For dessert I remember something called Manchester Tart, which effectively was a layer of pastry spread with a thin layer of jam, topped with a thick layer of hard custard. On top of that was spricked desicated coconut. It actually tasted ok.

I can't remember much about the main courses apart from it nearly always consisted of Mash, some sort of green veg and a lump of something vaguely resebling meat. With that in mind I'll go for: lumpy mash with broad beans and steam-rollered chicken.

(un)fortunately i never had school dinners/lunches/(candlelight)suppers, i was born in country that could barely afford to provide milk until was 7 and then only if burnt by the morning sun until it tasted more past it than pasturised. Btw the land of stodge still reigns supreme despite any number of faux french/italian/english chains and they wonder why they cannot win at (insert sport here) world level, never mind hosting a sporting event, i think the ducks are safe in the wetlands of stratford.

Surely it must include beef (grotty mince) cobbler? And spam fritters would have been a luxury at my school - we got the spam, but not the fritter.

Had a variation on this ubiquitous 'chocolate concrete', too - although for some bizarre reason it was called 'Australian crunch'.

those cornflake hedgehogs served with pink custard that yep, shot across the table as soon as you attacked them with cutlery. So now we know school dinners were never good and they got worse and could definitely do better! Have you checked out Jamie's petition?It's going stonkingly well - 25 signatures a minute we reckon. There's a custard revolution coming.

didn't you ever have jelly on your menu? I used to hide what I really didn't want to eat under the smash instant mash. I also once managed to rush my plate so fast under the icecream scoop that the smash fell onto the counter, much to the annoyance of the dinner lady, much to my delight. Hateful stuff.

When I was at Lewisham College they had a scolarest there - they would sell you a slice of pizza and want to serve you chips with it.

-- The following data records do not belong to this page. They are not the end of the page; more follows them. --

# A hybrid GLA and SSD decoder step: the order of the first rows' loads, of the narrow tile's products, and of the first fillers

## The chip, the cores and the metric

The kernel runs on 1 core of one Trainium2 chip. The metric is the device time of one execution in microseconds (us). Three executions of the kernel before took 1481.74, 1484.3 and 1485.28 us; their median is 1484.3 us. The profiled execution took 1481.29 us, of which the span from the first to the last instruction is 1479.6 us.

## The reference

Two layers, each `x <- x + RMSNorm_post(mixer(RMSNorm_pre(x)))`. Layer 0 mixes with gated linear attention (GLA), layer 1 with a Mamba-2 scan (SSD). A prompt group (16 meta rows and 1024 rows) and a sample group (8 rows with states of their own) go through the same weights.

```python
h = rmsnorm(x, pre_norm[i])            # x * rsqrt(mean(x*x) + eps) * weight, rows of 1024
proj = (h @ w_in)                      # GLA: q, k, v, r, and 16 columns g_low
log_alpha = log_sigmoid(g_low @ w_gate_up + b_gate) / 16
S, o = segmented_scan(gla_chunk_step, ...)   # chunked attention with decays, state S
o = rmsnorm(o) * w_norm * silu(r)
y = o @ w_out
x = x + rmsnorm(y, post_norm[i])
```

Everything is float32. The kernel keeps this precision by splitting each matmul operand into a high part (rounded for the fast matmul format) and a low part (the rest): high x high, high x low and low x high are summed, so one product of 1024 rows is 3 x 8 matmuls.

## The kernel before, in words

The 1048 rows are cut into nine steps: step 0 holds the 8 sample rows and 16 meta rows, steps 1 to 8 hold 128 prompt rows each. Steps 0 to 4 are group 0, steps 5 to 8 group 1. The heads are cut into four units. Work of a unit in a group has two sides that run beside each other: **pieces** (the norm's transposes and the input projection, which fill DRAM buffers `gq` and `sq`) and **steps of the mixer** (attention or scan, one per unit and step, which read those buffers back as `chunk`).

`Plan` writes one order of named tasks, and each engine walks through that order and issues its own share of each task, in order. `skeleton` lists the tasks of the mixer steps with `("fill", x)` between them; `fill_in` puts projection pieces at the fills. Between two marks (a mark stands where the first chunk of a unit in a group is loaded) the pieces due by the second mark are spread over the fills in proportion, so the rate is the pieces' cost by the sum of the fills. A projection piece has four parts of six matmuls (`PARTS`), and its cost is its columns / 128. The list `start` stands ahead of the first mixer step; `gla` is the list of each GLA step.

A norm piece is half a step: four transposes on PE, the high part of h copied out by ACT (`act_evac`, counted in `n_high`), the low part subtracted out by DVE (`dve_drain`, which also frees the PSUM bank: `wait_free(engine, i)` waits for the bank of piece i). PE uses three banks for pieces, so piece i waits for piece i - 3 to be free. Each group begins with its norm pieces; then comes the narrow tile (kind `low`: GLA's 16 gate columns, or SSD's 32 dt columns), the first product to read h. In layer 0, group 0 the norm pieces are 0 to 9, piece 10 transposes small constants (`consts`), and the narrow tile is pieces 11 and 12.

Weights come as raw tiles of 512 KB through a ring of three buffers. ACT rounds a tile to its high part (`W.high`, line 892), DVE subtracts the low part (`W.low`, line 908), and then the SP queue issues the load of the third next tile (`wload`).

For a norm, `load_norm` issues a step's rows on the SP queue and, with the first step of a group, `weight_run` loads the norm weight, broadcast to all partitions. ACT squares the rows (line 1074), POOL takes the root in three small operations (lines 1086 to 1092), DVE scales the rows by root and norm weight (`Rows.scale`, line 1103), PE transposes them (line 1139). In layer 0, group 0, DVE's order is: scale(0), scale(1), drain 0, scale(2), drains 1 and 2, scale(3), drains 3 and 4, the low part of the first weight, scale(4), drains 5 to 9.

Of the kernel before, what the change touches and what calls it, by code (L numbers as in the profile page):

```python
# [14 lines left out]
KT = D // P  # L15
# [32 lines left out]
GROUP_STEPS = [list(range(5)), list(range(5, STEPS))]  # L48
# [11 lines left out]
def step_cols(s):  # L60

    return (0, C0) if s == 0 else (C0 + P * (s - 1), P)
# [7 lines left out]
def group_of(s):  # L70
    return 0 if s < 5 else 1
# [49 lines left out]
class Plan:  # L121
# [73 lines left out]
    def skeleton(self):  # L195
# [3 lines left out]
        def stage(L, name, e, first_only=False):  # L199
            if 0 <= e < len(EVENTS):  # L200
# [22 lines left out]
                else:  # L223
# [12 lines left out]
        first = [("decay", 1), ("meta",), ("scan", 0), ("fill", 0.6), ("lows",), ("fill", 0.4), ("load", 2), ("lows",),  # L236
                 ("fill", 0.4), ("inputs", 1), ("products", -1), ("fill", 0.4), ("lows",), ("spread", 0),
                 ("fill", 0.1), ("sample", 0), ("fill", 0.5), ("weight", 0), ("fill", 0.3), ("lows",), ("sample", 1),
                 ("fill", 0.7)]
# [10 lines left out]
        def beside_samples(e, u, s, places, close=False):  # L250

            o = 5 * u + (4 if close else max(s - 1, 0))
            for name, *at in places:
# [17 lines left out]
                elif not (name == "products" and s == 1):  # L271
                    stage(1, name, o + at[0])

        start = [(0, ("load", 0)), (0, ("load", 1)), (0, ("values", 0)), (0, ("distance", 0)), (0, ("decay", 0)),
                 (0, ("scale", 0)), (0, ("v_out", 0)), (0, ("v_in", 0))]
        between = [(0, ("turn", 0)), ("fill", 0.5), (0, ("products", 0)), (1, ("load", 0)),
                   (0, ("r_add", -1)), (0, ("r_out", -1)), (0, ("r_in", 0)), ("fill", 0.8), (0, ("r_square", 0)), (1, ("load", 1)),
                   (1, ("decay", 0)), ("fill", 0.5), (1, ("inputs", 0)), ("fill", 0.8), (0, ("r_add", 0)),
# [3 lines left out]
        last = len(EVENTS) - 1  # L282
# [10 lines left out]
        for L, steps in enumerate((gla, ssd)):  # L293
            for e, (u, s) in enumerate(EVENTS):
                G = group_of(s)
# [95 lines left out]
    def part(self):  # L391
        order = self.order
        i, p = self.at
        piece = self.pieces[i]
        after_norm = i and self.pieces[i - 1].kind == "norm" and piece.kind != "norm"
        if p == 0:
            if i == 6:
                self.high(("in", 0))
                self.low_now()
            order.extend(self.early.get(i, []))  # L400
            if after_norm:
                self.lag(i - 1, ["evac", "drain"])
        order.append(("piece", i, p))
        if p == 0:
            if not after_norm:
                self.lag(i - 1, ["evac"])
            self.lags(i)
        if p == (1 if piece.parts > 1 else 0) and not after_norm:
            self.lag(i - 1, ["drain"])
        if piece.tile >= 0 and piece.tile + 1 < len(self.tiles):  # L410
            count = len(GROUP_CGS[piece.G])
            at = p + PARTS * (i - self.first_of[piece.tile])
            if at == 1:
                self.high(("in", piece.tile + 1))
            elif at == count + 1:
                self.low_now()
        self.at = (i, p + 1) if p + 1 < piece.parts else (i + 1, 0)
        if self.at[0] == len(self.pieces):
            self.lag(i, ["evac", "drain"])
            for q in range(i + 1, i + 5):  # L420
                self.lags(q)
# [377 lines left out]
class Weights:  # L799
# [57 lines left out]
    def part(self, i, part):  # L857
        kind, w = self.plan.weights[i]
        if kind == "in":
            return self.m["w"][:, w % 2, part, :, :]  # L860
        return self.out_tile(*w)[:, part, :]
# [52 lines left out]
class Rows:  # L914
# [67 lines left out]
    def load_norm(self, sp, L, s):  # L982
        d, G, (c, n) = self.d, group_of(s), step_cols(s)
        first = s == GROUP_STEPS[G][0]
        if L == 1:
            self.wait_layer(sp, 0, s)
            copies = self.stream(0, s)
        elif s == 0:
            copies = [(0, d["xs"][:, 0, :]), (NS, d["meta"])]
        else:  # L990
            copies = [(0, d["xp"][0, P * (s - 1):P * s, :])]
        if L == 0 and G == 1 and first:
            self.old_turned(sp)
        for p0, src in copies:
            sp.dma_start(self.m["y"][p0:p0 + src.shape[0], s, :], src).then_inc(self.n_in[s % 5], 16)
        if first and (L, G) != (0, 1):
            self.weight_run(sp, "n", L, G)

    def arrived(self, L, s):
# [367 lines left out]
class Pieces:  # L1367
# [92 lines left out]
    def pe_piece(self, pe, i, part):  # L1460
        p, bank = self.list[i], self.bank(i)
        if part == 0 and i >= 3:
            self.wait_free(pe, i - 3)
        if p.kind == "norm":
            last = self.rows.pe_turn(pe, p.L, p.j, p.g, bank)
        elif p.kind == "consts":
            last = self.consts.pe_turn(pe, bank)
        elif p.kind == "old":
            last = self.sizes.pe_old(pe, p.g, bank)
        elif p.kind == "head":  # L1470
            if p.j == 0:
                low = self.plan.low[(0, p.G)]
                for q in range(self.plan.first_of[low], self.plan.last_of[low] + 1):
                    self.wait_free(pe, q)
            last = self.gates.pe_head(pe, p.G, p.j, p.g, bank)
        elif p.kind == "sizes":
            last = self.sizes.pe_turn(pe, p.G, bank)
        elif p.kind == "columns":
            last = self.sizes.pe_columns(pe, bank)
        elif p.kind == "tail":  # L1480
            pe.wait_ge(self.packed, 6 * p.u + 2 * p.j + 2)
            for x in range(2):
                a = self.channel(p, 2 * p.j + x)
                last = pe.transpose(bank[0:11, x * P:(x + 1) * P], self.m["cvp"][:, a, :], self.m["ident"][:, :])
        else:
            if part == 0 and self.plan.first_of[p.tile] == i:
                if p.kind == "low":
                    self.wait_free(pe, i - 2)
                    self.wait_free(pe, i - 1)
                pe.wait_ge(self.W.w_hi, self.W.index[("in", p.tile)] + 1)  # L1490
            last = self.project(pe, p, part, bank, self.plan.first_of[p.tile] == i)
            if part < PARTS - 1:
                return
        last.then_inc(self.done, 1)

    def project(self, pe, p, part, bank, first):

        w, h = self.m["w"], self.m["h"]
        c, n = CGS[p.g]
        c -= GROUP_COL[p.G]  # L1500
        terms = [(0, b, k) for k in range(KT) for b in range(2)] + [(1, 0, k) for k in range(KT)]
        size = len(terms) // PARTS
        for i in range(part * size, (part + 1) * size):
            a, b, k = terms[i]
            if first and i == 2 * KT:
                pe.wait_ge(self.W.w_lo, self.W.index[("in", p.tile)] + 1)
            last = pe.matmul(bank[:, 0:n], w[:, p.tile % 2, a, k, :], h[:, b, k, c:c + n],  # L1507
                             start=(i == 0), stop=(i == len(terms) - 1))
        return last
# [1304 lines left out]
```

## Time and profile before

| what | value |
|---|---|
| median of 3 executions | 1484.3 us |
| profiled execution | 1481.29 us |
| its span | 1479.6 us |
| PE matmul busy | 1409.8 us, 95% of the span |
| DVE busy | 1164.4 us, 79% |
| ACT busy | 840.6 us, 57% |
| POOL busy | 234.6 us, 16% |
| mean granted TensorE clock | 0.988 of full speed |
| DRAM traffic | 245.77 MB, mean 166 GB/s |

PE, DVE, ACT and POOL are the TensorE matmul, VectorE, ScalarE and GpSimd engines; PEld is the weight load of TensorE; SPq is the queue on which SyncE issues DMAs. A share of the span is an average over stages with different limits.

The meat always used to have 'pipes' in it - rubbery arteries that survived, no matter how slender the slice.

ewww quink thats awful i feel sick!

quink - and now you all know why I became a vegetarian.

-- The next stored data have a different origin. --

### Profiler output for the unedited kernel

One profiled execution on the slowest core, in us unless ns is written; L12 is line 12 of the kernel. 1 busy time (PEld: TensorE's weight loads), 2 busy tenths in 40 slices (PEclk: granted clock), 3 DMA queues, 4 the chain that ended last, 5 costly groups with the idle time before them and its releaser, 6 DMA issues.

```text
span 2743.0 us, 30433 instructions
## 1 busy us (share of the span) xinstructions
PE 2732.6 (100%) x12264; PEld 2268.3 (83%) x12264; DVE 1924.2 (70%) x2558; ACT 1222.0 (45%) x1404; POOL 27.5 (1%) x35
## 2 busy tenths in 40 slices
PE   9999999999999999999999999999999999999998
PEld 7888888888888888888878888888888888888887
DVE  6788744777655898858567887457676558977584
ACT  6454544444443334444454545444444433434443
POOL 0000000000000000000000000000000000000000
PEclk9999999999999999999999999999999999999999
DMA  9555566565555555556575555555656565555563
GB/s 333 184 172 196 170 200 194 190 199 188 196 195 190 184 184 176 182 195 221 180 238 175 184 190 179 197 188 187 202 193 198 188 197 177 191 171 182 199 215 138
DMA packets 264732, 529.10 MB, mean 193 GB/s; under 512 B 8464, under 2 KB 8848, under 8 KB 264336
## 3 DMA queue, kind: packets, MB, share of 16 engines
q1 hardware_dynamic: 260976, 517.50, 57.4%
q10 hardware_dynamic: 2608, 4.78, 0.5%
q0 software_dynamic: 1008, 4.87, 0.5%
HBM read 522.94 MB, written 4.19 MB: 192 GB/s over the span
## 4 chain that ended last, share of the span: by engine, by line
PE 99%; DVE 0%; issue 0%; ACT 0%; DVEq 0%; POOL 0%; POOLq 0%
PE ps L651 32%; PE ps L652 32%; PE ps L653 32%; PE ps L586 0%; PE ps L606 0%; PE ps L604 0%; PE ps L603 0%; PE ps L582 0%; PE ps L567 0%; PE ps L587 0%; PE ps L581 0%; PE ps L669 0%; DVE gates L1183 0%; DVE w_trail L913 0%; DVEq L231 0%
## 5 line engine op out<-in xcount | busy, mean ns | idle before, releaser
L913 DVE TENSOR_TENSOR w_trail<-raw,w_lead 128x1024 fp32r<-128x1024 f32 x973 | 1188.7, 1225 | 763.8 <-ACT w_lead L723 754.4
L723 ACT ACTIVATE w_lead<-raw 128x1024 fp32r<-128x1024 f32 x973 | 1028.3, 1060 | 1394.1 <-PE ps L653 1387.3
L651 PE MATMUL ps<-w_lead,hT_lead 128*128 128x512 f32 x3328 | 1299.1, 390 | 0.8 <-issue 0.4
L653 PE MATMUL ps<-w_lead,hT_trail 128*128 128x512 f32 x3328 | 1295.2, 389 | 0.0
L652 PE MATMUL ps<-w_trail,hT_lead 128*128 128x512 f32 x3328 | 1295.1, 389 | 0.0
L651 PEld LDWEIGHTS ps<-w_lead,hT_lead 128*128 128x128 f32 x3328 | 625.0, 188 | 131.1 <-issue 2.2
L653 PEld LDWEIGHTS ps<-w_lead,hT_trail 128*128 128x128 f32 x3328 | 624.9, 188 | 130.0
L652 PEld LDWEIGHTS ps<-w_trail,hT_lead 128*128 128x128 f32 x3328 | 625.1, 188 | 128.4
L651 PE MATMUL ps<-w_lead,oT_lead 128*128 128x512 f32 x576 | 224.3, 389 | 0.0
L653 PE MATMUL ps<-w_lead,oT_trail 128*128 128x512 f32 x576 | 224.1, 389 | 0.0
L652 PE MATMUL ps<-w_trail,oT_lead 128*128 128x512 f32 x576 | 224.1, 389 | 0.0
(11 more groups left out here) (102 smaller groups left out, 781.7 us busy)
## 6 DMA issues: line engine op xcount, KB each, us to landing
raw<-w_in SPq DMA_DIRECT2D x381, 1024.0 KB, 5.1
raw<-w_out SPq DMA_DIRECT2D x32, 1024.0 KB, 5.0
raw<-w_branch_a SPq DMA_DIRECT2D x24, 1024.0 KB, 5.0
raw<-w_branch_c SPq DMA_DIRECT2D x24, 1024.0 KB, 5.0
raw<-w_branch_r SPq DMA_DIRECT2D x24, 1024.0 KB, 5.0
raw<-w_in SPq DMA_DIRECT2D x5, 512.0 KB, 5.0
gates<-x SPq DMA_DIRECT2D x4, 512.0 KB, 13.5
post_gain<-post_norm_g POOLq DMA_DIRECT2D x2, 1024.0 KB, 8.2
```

To be fair, it's not true that the catering companies "are spending a mere 37p a head serving up cheap fried horrors to the nation's children, and we allow them to get away with it."

It's us (council tax payers) who are spending 37p a head. We simply get what we pay for from the catering companies. Don't blame them. They'd be even happier if we were willing to buy (and pay for) better food.